Denmark saves on energy with waste energy
| Copenhagen
Waste not, want not. At an incineration plant near Copenhagen, waste heat from 300,000 tons of household trash a year keeps apartment dwellers in 35,000 flats toasty warm all winter long.
In the east-coast town of Fredericia, waste energy from several local chemical plants will heat the homes of the city's 40,000 residents beginning next year.
Energy conservation -- it turns out -- is something the Danes practice while others preach.
The Paris-based International Energy Agency (iea) said in its annual review of energy programs in 21 industrialized countries that Denmark was making the best effort to cut energy waste to a minimum. The verdict was the same last year, and the year before.
A country with virtually no energy resources of its own, Denmark has been forced to make the most of the energy it gets from everywhere else.
Huge reserves of oil and natural gas discovered recently in the Danish North Sea will dramatically change the country's energy picture beginning next year when the taps are turned on. By the end of the decade, 30 percent of Denmark's energy needs could be met by domestic oil and gas, and up to 70 percent by the late 1990s.
But the Danish people have been so conditioned to conserving energy -- it has become a way of life -- that further measures designed to make even better use of existing energy will be key elements in the government's new energy plan to be released this fall.

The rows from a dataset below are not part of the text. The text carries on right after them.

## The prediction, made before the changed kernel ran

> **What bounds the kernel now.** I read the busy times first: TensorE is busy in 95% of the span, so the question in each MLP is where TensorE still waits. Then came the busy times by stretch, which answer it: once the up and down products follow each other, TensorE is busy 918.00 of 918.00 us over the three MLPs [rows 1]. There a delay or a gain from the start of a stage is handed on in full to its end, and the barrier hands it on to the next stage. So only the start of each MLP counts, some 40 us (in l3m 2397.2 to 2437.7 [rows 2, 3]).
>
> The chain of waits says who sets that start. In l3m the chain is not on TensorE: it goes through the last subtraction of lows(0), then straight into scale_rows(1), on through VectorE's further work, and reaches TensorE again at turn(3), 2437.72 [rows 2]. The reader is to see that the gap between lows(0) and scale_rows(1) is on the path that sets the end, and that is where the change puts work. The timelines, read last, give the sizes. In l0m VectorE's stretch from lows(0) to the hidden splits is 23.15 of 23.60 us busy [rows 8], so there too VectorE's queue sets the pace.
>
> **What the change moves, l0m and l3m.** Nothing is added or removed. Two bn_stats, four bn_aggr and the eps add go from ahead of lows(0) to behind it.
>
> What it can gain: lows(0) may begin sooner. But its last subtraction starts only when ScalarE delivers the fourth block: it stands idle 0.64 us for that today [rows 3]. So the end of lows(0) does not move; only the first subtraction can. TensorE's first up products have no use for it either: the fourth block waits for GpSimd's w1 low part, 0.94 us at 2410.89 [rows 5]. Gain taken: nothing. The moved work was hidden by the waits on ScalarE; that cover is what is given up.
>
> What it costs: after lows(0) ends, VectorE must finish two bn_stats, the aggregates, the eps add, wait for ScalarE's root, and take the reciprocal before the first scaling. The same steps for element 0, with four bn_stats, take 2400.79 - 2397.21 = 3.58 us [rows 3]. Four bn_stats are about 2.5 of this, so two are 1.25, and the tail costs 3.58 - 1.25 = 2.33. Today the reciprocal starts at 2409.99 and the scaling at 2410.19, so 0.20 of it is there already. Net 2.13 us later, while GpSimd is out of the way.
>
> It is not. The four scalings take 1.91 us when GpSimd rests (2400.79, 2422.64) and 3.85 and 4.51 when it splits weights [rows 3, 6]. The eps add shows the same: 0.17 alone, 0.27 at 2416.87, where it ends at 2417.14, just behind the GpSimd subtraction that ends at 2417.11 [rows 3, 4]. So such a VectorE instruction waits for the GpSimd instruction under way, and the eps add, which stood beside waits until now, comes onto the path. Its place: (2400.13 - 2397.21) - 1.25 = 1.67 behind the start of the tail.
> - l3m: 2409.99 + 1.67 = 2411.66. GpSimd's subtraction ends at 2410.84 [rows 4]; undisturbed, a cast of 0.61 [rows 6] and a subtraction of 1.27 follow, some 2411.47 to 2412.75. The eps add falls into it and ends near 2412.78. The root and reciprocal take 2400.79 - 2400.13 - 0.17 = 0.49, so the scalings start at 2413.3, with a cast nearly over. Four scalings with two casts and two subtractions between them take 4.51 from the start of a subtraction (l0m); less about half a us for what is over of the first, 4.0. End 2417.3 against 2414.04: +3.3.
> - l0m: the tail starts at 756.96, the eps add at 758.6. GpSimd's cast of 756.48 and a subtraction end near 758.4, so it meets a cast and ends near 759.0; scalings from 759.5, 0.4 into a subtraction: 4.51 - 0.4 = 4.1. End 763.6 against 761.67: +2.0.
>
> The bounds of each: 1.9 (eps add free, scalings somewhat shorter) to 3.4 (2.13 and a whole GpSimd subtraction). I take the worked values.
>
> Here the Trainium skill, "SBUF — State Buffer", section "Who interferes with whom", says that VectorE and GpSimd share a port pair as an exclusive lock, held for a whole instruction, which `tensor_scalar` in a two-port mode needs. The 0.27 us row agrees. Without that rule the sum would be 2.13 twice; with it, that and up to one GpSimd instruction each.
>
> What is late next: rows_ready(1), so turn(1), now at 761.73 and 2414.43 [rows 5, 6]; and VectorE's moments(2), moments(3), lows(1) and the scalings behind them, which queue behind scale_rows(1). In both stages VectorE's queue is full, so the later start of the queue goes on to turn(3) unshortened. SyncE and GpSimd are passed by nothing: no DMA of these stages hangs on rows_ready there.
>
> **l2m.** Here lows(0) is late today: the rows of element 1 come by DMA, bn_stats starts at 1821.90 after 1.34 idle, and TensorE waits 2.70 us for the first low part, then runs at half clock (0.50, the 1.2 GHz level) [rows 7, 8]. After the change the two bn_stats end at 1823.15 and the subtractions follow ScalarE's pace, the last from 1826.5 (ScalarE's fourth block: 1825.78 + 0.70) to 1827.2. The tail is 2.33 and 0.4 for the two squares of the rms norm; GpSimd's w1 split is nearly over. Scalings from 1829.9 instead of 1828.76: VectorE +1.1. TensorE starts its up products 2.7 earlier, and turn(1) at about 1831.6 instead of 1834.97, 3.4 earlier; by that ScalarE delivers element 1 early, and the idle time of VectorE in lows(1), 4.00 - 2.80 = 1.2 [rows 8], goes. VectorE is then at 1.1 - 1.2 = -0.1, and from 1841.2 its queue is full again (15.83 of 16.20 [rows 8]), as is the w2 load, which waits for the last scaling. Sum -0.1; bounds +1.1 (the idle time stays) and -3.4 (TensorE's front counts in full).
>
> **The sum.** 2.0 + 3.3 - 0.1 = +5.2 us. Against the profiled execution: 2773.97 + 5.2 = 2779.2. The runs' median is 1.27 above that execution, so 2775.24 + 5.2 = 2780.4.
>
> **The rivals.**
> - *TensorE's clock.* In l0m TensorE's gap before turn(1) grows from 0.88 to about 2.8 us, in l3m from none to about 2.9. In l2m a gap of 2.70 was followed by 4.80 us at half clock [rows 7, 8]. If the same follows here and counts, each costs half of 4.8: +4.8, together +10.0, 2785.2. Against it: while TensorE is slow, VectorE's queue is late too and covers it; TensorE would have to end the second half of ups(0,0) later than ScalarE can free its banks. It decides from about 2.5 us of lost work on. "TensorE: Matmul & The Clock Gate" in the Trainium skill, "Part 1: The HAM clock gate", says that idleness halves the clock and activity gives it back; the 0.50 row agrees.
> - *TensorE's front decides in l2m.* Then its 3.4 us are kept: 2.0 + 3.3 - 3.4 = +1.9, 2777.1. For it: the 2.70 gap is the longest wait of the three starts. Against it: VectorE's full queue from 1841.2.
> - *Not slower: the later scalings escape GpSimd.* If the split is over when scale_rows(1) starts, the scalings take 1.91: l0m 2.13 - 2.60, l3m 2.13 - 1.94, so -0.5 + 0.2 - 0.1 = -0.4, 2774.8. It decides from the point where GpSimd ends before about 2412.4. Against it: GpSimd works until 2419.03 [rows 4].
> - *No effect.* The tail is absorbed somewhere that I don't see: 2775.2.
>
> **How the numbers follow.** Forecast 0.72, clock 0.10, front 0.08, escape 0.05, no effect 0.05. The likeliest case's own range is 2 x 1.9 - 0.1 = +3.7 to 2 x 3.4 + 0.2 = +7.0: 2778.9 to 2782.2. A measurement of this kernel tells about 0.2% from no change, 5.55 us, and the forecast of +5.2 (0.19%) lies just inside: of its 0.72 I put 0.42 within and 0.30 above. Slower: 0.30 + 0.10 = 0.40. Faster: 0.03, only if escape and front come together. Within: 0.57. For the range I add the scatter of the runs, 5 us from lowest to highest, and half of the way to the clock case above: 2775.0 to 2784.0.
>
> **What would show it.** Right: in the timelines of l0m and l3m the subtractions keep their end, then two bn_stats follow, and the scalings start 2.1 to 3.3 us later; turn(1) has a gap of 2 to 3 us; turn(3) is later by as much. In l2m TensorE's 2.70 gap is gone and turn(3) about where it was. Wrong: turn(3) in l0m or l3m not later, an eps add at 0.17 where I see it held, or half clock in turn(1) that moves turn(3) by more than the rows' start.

"Energy conservation, through voluntary and mandatory measures, played an essential role in our first national energy program issued five years ago," says Jan Daub, a planning expert in the Ministry of Energy, "and it will play an equally important part in the new plan."

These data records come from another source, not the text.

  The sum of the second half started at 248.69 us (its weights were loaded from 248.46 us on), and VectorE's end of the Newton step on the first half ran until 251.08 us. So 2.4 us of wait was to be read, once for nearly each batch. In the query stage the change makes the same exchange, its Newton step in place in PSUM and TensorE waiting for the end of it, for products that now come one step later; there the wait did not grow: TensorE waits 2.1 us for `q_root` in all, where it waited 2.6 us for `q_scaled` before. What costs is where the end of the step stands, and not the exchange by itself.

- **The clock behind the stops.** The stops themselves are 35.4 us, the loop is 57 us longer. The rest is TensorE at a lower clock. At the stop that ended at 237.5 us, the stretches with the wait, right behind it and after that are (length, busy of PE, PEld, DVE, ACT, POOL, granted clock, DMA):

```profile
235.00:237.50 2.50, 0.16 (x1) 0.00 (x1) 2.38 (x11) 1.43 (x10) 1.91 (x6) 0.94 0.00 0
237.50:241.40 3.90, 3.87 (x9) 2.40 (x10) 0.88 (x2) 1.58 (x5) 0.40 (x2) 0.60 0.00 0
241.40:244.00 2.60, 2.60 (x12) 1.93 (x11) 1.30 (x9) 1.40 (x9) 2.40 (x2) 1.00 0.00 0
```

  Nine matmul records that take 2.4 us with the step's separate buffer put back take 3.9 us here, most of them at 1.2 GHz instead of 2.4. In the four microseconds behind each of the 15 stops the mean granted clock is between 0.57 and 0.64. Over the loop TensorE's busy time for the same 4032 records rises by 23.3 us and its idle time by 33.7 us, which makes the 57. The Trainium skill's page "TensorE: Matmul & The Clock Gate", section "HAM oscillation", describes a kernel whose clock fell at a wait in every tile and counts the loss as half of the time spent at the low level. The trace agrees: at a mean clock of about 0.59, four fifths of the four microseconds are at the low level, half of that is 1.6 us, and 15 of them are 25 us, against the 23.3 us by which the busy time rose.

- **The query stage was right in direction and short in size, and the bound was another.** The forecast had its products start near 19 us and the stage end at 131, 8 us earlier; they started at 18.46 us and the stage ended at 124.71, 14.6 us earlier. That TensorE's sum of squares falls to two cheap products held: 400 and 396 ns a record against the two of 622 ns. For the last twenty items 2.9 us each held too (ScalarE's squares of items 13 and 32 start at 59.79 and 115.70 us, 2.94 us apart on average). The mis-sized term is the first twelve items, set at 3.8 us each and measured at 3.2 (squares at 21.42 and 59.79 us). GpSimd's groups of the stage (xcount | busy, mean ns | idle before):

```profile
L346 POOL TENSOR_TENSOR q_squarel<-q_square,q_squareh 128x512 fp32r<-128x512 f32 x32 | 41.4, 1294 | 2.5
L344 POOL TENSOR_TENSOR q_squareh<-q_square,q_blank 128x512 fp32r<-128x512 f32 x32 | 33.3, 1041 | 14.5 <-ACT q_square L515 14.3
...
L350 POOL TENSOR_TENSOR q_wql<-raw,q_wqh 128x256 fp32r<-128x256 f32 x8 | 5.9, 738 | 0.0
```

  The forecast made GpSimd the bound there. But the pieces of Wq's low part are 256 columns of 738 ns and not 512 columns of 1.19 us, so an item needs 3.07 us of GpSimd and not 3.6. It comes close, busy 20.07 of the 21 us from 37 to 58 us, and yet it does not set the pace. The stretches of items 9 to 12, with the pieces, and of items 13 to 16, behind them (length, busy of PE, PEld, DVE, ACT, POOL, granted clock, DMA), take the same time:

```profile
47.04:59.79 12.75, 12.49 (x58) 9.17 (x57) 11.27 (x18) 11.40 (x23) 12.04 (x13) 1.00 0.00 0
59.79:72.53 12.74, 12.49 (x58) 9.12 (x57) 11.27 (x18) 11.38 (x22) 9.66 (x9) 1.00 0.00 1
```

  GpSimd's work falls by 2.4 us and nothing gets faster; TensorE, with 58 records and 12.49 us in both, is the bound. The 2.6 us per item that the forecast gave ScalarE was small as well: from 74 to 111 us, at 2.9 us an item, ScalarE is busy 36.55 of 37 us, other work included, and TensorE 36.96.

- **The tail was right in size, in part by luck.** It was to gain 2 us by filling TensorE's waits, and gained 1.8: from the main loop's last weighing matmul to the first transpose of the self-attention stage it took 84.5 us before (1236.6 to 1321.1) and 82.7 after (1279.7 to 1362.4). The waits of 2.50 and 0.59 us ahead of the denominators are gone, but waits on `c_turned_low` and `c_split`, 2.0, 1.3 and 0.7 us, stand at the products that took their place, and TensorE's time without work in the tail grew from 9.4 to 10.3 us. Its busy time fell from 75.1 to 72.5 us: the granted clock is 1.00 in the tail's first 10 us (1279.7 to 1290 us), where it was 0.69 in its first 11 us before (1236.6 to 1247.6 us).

Much of Denmark's savings in energy can be attributed to high government subsidies for home and factory insulation. Home and office heating account for nearly half of the country's total energy consumption, which fell by 16 percent in 1980 against 1979, while in the IEA area as a whole the drop was only 7 percent. A further 15 percent cut is expected this year.

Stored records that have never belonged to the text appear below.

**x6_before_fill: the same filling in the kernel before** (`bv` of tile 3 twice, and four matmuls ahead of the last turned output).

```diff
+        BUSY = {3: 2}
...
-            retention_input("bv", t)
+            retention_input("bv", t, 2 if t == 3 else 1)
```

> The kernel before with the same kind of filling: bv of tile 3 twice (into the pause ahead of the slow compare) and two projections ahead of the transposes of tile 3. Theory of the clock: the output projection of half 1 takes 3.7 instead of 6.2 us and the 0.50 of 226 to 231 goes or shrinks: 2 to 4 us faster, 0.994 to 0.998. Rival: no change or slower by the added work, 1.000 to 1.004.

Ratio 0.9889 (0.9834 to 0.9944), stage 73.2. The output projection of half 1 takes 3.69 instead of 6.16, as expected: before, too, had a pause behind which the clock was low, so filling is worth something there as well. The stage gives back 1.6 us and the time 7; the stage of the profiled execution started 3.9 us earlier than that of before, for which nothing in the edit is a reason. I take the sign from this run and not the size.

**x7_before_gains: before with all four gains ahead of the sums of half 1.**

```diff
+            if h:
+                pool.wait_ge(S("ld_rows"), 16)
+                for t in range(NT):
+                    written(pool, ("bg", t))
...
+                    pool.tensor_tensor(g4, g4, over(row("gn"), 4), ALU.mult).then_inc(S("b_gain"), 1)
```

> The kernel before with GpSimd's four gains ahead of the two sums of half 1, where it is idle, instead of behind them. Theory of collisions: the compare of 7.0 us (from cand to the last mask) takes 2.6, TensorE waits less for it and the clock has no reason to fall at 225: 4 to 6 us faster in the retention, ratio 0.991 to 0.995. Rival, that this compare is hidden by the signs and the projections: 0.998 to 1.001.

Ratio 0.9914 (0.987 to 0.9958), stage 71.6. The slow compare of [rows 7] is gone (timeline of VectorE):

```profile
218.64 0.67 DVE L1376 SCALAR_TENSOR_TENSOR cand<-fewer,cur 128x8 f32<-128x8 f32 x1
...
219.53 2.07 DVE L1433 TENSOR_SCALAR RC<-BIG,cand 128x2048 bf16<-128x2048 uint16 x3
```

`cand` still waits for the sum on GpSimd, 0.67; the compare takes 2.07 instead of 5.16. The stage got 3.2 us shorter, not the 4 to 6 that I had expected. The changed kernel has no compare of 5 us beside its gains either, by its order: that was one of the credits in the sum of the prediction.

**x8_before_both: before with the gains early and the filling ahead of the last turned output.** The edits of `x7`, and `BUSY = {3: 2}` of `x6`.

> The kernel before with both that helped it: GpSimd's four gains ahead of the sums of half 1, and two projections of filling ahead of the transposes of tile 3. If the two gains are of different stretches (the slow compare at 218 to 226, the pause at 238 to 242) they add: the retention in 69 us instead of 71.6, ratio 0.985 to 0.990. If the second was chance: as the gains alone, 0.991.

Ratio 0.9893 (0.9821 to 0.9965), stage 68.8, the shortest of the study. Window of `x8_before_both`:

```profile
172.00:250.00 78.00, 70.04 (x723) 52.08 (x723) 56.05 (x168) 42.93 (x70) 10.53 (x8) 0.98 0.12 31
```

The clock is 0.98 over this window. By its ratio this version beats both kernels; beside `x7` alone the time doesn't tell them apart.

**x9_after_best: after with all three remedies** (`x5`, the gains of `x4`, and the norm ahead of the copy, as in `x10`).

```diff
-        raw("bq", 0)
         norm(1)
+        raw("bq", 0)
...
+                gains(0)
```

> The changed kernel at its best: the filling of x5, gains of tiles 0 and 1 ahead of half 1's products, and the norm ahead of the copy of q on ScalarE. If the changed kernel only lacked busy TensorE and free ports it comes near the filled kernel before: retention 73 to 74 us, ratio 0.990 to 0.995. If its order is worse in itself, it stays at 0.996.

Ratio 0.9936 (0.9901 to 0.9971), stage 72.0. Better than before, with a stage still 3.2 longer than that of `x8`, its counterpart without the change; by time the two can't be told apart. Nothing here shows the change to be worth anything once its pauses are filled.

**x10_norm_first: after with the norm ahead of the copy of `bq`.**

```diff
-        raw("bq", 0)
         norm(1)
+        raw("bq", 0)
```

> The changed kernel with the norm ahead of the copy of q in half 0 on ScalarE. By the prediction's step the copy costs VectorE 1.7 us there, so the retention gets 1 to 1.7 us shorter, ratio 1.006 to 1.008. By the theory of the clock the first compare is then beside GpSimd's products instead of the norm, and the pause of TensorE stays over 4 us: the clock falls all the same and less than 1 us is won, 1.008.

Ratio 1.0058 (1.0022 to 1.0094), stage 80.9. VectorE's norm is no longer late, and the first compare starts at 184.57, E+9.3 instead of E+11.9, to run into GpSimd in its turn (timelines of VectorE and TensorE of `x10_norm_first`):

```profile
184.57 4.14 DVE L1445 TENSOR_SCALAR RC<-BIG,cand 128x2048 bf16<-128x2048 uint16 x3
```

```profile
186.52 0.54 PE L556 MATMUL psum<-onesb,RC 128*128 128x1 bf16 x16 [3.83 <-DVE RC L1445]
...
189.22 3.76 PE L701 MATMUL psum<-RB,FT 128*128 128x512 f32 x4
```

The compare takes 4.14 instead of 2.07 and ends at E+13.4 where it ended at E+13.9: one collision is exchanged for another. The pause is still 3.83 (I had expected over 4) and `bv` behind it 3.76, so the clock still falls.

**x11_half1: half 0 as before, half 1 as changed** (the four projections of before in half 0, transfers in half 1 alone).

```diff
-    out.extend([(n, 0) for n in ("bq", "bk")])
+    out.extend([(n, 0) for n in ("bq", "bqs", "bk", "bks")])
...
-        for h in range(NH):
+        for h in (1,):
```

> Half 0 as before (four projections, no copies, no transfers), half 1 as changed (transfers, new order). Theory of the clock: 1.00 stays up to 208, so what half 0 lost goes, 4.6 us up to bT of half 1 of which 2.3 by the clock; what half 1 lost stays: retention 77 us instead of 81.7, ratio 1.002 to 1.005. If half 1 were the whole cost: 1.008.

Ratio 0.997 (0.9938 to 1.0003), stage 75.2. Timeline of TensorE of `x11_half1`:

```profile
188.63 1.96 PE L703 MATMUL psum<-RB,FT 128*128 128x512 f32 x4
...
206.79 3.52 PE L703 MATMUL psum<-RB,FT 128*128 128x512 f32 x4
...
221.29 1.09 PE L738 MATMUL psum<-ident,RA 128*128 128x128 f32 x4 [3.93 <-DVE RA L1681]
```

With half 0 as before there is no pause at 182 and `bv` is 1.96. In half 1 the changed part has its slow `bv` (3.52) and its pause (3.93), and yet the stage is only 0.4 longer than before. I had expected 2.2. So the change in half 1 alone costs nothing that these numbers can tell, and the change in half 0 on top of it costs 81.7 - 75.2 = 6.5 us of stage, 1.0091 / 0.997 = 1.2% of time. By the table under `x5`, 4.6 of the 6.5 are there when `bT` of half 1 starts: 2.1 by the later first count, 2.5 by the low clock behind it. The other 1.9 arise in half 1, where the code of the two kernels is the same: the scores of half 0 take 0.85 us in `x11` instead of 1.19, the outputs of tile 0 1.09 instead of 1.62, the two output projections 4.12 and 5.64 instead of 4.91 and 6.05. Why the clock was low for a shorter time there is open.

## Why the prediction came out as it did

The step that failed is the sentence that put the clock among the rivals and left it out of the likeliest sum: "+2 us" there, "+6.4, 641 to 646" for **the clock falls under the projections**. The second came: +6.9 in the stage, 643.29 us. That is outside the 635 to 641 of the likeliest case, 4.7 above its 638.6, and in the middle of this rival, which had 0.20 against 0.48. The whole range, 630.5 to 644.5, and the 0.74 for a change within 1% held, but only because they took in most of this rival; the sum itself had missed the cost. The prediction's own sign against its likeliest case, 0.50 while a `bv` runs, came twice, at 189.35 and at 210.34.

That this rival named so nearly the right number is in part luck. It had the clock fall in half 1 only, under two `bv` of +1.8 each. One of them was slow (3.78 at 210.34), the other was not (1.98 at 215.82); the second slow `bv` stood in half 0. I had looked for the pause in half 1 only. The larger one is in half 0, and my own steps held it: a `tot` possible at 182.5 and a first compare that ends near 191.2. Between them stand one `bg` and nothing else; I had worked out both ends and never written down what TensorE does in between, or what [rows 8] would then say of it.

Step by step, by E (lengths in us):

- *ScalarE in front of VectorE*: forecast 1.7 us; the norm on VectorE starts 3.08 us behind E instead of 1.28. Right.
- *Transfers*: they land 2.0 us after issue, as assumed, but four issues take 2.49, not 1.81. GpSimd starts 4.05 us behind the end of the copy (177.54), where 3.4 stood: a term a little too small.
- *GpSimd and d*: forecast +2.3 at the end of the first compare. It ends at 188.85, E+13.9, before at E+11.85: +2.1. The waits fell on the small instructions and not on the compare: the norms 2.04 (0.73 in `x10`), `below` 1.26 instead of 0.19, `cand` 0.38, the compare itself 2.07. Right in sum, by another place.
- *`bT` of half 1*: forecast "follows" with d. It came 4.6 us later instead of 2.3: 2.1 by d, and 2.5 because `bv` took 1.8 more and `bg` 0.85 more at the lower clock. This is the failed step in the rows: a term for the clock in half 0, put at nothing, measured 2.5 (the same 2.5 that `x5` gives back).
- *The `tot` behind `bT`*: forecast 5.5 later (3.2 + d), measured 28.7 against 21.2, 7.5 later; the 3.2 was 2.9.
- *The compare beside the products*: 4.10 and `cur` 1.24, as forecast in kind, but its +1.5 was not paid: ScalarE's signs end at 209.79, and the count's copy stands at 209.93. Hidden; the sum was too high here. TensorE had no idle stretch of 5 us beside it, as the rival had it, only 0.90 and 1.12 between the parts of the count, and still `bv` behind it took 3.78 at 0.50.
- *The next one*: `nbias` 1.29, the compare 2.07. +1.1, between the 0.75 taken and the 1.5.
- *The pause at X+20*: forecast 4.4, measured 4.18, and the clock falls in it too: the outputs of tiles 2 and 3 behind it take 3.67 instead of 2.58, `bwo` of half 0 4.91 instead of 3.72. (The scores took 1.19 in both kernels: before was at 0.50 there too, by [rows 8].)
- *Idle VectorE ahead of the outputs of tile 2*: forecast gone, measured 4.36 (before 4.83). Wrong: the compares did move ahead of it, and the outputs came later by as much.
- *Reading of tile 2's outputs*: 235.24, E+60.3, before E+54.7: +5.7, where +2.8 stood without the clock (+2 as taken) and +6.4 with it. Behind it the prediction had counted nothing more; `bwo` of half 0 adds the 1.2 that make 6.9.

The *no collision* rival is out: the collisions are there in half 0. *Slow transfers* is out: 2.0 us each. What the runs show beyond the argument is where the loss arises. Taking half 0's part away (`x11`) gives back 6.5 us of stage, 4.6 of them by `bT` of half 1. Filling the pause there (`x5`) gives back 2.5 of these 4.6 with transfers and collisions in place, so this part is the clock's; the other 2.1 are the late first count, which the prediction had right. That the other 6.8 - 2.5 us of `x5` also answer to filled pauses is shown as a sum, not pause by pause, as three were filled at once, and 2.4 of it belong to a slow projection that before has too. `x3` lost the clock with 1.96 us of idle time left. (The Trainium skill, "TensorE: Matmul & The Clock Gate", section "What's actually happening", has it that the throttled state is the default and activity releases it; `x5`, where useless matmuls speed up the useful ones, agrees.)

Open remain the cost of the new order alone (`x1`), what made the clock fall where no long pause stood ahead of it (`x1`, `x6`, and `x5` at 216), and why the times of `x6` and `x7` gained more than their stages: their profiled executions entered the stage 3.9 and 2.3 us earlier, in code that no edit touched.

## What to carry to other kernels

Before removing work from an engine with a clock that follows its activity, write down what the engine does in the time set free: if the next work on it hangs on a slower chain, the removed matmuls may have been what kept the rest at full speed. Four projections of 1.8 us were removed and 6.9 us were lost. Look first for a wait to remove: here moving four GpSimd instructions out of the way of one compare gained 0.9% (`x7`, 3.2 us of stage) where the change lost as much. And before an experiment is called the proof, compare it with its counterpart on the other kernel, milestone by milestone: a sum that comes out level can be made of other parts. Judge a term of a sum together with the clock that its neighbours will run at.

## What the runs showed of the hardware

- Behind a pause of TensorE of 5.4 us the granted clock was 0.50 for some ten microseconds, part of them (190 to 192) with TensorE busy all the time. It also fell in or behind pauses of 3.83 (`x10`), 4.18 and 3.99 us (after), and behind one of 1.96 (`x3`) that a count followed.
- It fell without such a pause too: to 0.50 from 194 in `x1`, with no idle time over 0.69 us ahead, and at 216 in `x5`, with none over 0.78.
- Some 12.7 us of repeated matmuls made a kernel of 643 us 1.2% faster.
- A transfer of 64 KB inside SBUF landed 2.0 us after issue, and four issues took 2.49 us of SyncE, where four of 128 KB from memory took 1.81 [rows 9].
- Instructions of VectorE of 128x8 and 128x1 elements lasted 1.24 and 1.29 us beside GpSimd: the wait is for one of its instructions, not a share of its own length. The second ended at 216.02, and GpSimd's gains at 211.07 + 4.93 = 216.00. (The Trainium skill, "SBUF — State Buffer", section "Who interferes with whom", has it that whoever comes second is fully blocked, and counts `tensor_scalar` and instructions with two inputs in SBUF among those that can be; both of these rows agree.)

Planning expert Daub says his department is still calculating the total energy in tons of oil equivalent (TOE) that recycling (formerly) waster heat -- as at the incineration facility in Copenhagen and the chemical factories in Fredericia -- saves the country each year. "I can tell you, however, that it is significant," he says.
At the Copenhagen trash-burning plant alone, recouped heat -- by heating 35, 000 apartments -- saves between 30,000 and 60,000 TOE a year, depending on the "quality" of the garbage burned.
That's not much compared to the roughly 14 million tons of oil Denmark imported last year. But it is, as Daub says, significant.
Operating 24 hours a day, the $22 million Copenhagen plant -- one of two heatrecoupment incineration facilities in the city -- burns about 12 tons of household trash an hour. Officials from Volund, the Danish company that built the plant, say that 80 percent of the heat is recouped. The leftover ashes are sold to a West German road resurfacing company.
The recycled heat from the chemical companies in Fredericia, meanwhile, will save the city about 12,000 TOE, or half its current consumption, when the project becomes fully operational next year, lopping off about $3 million from Denmark's oil-import bill.
"We've come a long way," says Jan Daub. "We still waste a lot of energy. But we've done better than most countries -- wou ldn't you agree? And we expect to do even better."